Because PAYGO is a law, Congress will have to pass another law to change it, and they aren’t allowed to do this through budget reconciliation — which is why Republicans are attaching the waiver to the short-term spending bill.

Since the law’s passage in 2010, this kind of sequester has never gone into effect, and Republicans are now taking action so it doesn’t take effect this year as well.

Top Republicans are already talking about entitlement reform

Passing a waiver to the PAYGO law doesn’t mean entitlement programs are safe from budget cuts, however.

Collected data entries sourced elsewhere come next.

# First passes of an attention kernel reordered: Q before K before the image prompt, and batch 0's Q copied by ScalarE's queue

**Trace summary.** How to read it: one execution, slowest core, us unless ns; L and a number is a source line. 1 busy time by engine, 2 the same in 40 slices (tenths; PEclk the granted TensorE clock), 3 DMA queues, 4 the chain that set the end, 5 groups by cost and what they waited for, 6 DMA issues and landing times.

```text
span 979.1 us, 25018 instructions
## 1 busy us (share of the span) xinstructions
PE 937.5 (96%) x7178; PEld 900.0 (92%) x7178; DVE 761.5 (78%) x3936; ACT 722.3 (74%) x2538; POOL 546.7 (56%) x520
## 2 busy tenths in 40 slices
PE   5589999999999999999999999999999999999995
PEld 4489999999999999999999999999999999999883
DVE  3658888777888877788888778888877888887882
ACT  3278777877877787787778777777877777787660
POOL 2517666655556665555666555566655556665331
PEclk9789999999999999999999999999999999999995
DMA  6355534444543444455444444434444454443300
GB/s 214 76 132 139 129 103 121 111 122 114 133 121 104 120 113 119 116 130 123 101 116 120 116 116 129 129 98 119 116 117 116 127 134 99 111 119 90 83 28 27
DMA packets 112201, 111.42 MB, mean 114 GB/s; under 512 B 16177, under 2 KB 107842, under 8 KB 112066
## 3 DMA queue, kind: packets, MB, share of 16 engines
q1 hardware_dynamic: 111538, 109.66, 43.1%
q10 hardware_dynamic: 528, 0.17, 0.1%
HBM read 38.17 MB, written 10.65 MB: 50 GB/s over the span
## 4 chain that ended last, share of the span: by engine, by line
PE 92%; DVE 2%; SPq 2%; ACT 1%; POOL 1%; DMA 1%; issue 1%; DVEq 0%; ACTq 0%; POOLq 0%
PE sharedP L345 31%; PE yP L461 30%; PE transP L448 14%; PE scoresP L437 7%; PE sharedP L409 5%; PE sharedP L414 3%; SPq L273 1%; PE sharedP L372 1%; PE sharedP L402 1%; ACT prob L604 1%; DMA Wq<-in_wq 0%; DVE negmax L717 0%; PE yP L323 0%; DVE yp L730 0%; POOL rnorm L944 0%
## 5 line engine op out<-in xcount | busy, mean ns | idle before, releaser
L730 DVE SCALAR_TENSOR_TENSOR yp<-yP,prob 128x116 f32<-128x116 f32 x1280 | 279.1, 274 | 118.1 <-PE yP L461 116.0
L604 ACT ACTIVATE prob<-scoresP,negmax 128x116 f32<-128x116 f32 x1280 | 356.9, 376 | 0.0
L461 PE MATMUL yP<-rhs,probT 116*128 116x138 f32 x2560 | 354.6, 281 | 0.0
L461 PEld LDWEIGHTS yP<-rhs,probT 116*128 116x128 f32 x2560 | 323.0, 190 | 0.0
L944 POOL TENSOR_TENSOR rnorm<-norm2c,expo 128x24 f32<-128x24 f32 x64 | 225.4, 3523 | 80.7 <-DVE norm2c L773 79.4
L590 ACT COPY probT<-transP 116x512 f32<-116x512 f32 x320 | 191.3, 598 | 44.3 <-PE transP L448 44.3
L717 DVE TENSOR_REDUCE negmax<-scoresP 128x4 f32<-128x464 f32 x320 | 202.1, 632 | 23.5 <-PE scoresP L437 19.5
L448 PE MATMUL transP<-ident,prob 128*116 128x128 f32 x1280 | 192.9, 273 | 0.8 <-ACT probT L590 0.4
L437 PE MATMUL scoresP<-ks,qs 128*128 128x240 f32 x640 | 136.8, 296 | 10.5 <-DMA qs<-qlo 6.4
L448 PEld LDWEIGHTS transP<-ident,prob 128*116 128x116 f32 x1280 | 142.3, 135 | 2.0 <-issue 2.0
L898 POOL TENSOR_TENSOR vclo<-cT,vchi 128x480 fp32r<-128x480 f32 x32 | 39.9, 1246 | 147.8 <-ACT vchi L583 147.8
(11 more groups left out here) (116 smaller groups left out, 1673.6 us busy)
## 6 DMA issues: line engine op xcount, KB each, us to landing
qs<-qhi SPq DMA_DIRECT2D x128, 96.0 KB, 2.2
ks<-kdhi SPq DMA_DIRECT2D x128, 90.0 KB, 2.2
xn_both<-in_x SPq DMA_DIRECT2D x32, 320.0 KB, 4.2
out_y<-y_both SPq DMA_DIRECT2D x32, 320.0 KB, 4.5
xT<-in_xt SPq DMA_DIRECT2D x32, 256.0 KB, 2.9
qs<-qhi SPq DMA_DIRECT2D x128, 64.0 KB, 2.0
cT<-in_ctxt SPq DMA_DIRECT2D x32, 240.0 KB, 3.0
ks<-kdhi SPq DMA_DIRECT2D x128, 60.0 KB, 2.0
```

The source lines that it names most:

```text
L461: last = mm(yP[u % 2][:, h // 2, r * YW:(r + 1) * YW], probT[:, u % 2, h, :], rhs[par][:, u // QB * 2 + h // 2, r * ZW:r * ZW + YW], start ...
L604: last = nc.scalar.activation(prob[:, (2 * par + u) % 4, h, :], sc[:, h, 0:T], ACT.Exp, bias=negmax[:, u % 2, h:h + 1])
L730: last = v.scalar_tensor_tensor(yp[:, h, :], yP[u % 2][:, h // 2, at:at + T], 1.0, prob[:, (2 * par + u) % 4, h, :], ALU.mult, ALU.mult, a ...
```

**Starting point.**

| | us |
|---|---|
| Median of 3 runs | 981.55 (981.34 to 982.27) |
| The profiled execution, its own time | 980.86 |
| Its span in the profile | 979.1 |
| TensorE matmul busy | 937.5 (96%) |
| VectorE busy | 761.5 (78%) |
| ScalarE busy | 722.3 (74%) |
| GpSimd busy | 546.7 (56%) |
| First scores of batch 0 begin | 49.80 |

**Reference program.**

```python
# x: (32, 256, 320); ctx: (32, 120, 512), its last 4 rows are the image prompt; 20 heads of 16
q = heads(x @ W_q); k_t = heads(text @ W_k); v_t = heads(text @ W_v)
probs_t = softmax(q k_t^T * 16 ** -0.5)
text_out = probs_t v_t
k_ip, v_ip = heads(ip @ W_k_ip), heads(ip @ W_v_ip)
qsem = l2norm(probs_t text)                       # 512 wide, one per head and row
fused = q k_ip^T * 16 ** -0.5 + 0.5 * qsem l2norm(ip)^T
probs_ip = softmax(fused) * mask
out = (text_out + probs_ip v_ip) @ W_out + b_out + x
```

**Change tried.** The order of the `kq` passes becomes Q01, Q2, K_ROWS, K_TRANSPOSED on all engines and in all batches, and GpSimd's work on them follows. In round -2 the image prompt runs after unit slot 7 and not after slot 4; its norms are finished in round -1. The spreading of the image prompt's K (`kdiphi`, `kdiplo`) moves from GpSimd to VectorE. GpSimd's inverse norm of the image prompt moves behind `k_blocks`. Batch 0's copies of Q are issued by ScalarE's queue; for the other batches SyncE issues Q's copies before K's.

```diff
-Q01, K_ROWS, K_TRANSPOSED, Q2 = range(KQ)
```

While Trump has promised again and again to protect Medicare and Social Security, House Speaker Paul Ryan and other top Republican leaders, are already sounding the alarm about an out-of-control deficit problem, targeting the programs Trump promised to protect.

“We're going to have to get back next year at entitlement reform, which is how you tackle the debt and the deficit,” Ryan said on a talk radio show.

It’s a line of messaging Republicans have escalated in the past weeks. Their tax bill doesn’t have the deficit problem; it’s the other stuff, they say.

“The reason CHIP is having trouble is because we don’t have money anymore,” Sen. Orrin Hatch (R-UT) famously said on the Senate floor, defending Congress’s delayed renewal of the Children’s Health Insurance Program, which has been expired since September due to disagreement on ways to offset the program’s cost.

Republicans are pointing to programs like Medicare, Medicaid, and Social Security.

“Frankly, it's the health care entitlements that are the big drivers of our debt, so we spend more time on the health care entitlements — because that's really where the problem lies, fiscally speaking,” Ryan said.

In June, Rep. Tom Cole (R-OK), who sits on the House Budget Committee and is the chair of the appropriations subcommittee that manages health spending, called Trump’s promise to leave Medicare and Social Security and balance the budget a “fantasy.”

“We have been talking about Medicare and Medicaid reform all the way through,” Cole told Vox then. “I’m not asking the president to abandon his principles. He is the president of the United States. He doesn’t have to sign something. But we shouldn’t abandon ours either.”